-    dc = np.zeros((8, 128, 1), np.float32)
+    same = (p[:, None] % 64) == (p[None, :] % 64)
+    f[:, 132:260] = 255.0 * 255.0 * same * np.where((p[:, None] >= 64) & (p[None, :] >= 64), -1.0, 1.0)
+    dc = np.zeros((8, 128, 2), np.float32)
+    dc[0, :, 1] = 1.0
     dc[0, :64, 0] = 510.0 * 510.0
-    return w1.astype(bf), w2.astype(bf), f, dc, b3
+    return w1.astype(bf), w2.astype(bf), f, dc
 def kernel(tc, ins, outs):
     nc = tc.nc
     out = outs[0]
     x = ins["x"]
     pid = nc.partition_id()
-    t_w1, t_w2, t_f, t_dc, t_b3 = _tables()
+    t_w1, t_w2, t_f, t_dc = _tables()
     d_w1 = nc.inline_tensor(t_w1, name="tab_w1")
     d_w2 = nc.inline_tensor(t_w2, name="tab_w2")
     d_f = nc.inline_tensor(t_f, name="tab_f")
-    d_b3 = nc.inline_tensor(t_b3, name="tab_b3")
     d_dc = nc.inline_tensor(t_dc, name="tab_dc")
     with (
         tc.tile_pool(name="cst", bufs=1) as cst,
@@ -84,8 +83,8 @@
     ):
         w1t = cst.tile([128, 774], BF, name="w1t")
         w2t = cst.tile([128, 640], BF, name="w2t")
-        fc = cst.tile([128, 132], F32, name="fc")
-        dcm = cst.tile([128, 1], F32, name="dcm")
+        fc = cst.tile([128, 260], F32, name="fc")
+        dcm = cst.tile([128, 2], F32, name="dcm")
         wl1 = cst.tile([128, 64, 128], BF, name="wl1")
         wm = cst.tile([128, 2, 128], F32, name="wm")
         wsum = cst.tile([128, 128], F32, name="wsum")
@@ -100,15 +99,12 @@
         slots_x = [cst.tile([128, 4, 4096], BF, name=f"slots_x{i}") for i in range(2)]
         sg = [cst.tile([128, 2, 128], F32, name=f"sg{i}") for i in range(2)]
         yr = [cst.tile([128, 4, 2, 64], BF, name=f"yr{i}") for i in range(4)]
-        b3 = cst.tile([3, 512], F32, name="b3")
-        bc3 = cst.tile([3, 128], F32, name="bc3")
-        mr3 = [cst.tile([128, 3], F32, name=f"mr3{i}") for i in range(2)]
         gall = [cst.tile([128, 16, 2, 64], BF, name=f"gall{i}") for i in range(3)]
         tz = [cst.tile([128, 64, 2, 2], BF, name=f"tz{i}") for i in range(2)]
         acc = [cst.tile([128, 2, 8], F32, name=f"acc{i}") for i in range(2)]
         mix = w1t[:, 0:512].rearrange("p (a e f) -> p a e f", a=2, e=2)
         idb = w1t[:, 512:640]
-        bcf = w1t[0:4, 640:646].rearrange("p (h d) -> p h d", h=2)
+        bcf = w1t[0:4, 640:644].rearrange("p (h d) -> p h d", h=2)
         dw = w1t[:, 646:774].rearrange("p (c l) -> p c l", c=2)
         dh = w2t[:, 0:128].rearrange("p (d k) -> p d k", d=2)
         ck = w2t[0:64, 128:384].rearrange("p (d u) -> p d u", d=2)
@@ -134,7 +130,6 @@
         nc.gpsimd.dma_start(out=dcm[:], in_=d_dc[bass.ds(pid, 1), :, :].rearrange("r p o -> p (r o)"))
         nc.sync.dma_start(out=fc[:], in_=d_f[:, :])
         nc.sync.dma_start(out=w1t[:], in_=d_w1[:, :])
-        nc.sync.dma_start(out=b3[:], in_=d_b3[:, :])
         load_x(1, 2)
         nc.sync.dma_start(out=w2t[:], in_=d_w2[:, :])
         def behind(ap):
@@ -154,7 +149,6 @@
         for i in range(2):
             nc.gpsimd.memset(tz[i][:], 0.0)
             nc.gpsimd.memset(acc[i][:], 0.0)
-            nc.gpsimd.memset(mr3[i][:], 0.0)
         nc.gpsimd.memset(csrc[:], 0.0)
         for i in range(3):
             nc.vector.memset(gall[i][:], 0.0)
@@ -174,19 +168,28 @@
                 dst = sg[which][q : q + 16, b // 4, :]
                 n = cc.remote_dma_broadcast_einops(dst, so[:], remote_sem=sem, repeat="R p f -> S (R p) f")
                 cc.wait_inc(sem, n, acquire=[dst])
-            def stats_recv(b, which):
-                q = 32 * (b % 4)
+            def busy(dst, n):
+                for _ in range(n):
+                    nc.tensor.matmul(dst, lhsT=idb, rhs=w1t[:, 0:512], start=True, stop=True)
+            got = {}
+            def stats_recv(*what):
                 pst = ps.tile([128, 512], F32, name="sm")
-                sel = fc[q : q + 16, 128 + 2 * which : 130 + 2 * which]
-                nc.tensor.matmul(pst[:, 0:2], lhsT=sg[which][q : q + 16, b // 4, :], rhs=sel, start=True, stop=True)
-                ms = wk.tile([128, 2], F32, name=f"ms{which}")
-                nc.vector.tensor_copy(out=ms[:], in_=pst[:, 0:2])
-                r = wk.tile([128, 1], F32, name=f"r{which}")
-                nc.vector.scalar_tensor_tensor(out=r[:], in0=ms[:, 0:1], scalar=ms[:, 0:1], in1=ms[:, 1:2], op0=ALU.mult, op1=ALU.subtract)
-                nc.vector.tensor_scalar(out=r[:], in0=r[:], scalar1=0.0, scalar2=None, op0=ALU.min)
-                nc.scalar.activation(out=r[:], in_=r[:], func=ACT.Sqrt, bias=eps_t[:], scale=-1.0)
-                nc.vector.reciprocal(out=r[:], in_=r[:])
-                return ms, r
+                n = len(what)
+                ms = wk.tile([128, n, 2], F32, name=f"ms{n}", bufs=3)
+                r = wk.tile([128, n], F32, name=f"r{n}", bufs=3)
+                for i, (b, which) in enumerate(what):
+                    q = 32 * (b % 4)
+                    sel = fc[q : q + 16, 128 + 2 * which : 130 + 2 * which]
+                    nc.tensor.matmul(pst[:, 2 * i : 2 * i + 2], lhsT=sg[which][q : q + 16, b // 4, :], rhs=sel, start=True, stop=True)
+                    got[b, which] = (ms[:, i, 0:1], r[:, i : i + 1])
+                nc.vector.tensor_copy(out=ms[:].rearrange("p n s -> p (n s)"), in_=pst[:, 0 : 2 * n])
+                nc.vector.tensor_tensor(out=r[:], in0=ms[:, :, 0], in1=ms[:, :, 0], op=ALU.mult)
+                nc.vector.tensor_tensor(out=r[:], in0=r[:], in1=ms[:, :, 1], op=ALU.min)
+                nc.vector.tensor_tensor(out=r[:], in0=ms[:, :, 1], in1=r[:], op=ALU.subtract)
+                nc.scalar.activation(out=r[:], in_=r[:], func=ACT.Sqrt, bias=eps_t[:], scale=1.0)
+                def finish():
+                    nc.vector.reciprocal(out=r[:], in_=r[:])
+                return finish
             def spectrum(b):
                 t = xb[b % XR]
-=-=-
Task prompt
Above are the records; retype them all without a single difference.

Solution for this exercise
-    dc = np.zeros((8, 128, 1), np.float32)
+    same = (p[:, None] % 64) == (p[None, :] % 64)
+    f[:, 132:260] = 255.0 * 255.0 * same * np.where((p[:, None] >= 64) & (p[None, :] >= 64), -1.0, 1.0)
+    dc = np.zeros((8, 128, 2), np.float32)
+    dc[0, :, 1] = 1.0
     dc[0, :64, 0] = 510.0 * 510.0
-    return w1.astype(bf), w2.astype(bf), f, dc, b3
+    return w1.astype(bf), w2.astype(bf), f, dc
 def kernel(tc, ins, outs):
     nc = tc.nc
     out = outs[0]
     x = ins["x"]
     pid = nc.partition_id()
-    t_w1, t_w2, t_f, t_dc, t_b3 = _tables()
+    t_w1, t_w2, t_f, t_dc = _tables()
     d_w1 = nc.inline_tensor(t_w1, name="tab_w1")
     d_w2 = nc.inline_tensor(t_w2, name="tab_w2")
     d_f = nc.inline_tensor(t_f, name="tab_f")
-    d_b3 = nc.inline_tensor(t_b3, name="tab_b3")
     d_dc = nc.inline_tensor(t_dc, name="tab_dc")
     with (
         tc.tile_pool(name="cst", bufs=1) as cst,
@@ -84,8 +83,8 @@
     ):
         w1t = cst.tile([128, 774], BF, name="w1t")
         w2t = cst.tile([128, 640], BF, name="w2t")
-        fc = cst.tile([128, 132], F32, name="fc")
-        dcm = cst.tile([128, 1], F32, name="dcm")
+        fc = cst.tile([128, 260], F32, name="fc")
+        dcm = cst.tile([128, 2], F32, name="dcm")
         wl1 = cst.tile([128, 64, 128], BF, name="wl1")
         wm = cst.tile([128, 2, 128], F32, name="wm")
         wsum = cst.tile([128, 128], F32, name="wsum")
@@ -100,15 +99,12 @@
         slots_x = [cst.tile([128, 4, 4096], BF, name=f"slots_x{i}") for i in range(2)]
         sg = [cst.tile([128, 2, 128], F32, name=f"sg{i}") for i in range(2)]
         yr = [cst.tile([128, 4, 2, 64], BF, name=f"yr{i}") for i in range(4)]
-        b3 = cst.tile([3, 512], F32, name="b3")
-        bc3 = cst.tile([3, 128], F32, name="bc3")
-        mr3 = [cst.tile([128, 3], F32, name=f"mr3{i}") for i in range(2)]
         gall = [cst.tile([128, 16, 2, 64], BF, name=f"gall{i}") for i in range(3)]
         tz = [cst.tile([128, 64, 2, 2], BF, name=f"tz{i}") for i in range(2)]
         acc = [cst.tile([128, 2, 8], F32, name=f"acc{i}") for i in range(2)]
         mix = w1t[:, 0:512].rearrange("p (a e f) -> p a e f", a=2, e=2)
         idb = w1t[:, 512:640]
-        bcf = w1t[0:4, 640:646].rearrange("p (h d) -> p h d", h=2)
+        bcf = w1t[0:4, 640:644].rearrange("p (h d) -> p h d", h=2)
         dw = w1t[:, 646:774].rearrange("p (c l) -> p c l", c=2)
         dh = w2t[:, 0:128].rearrange("p (d k) -> p d k", d=2)
         ck = w2t[0:64, 128:384].rearrange("p (d u) -> p d u", d=2)
@@ -134,7 +130,6 @@
         nc.gpsimd.dma_start(out=dcm[:], in_=d_dc[bass.ds(pid, 1), :, :].rearrange("r p o -> p (r o)"))
         nc.sync.dma_start(out=fc[:], in_=d_f[:, :])
         nc.sync.dma_start(out=w1t[:], in_=d_w1[:, :])
-        nc.sync.dma_start(out=b3[:], in_=d_b3[:, :])
         load_x(1, 2)
         nc.sync.dma_start(out=w2t[:], in_=d_w2[:, :])
         def behind(ap):
@@ -154,7 +149,6 @@
         for i in range(2):
             nc.gpsimd.memset(tz[i][:], 0.0)
             nc.gpsimd.memset(acc[i][:], 0.0)
-            nc.gpsimd.memset(mr3[i][:], 0.0)
         nc.gpsimd.memset(csrc[:], 0.0)
         for i in range(3):
             nc.vector.memset(gall[i][:], 0.0)
@@ -174,19 +168,28 @@
                 dst = sg[which][q : q + 16, b // 4, :]
                 n = cc.remote_dma_broadcast_einops(dst, so[:], remote_sem=sem, repeat="R p f -> S (R p) f")
                 cc.wait_inc(sem, n, acquire=[dst])
-            def stats_recv(b, which):
-                q = 32 * (b % 4)
+            def busy(dst, n):
+                for _ in range(n):
+                    nc.tensor.matmul(dst, lhsT=idb, rhs=w1t[:, 0:512], start=True, stop=True)
+            got = {}
+            def stats_recv(*what):
                 pst = ps.tile([128, 512], F32, name="sm")
-                sel = fc[q : q + 16, 128 + 2 * which : 130 + 2 * which]
-                nc.tensor.matmul(pst[:, 0:2], lhsT=sg[which][q : q + 16, b // 4, :], rhs=sel, start=True, stop=True)
-                ms = wk.tile([128, 2], F32, name=f"ms{which}")
-                nc.vector.tensor_copy(out=ms[:], in_=pst[:, 0:2])
-                r = wk.tile([128, 1], F32, name=f"r{which}")
-                nc.vector.scalar_tensor_tensor(out=r[:], in0=ms[:, 0:1], scalar=ms[:, 0:1], in1=ms[:, 1:2], op0=ALU.mult, op1=ALU.subtract)
-                nc.vector.tensor_scalar(out=r[:], in0=r[:], scalar1=0.0, scalar2=None, op0=ALU.min)
-                nc.scalar.activation(out=r[:], in_=r[:], func=ACT.Sqrt, bias=eps_t[:], scale=-1.0)
-                nc.vector.reciprocal(out=r[:], in_=r[:])
-                return ms, r
+                n = len(what)
+                ms = wk.tile([128, n, 2], F32, name=f"ms{n}", bufs=3)
+                r = wk.tile([128, n], F32, name=f"r{n}", bufs=3)
+                for i, (b, which) in enumerate(what):
+                    q = 32 * (b % 4)
+                    sel = fc[q : q + 16, 128 + 2 * which : 130 + 2 * which]
+                    nc.tensor.matmul(pst[:, 2 * i : 2 * i + 2], lhsT=sg[which][q : q + 16, b // 4, :], rhs=sel, start=True, stop=True)
+                    got[b, which] = (ms[:, i, 0:1], r[:, i : i + 1])
+                nc.vector.tensor_copy(out=ms[:].rearrange("p n s -> p (n s)"), in_=pst[:, 0 : 2 * n])
+                nc.vector.tensor_tensor(out=r[:], in0=ms[:, :, 0], in1=ms[:, :, 0], op=ALU.mult)
+                nc.vector.tensor_tensor(out=r[:], in0=r[:], in1=ms[:, :, 1], op=ALU.min)
+                nc.vector.tensor_tensor(out=r[:], in0=ms[:, :, 1], in1=r[:], op=ALU.subtract)
+                nc.scalar.activation(out=r[:], in_=r[:], func=ACT.Sqrt, bias=eps_t[:], scale=1.0)
+                def finish():
+                    nc.vector.reciprocal(out=r[:], in_=r[:])
+                return finish
             def spectrum(b):
                 t = xb[b % XR]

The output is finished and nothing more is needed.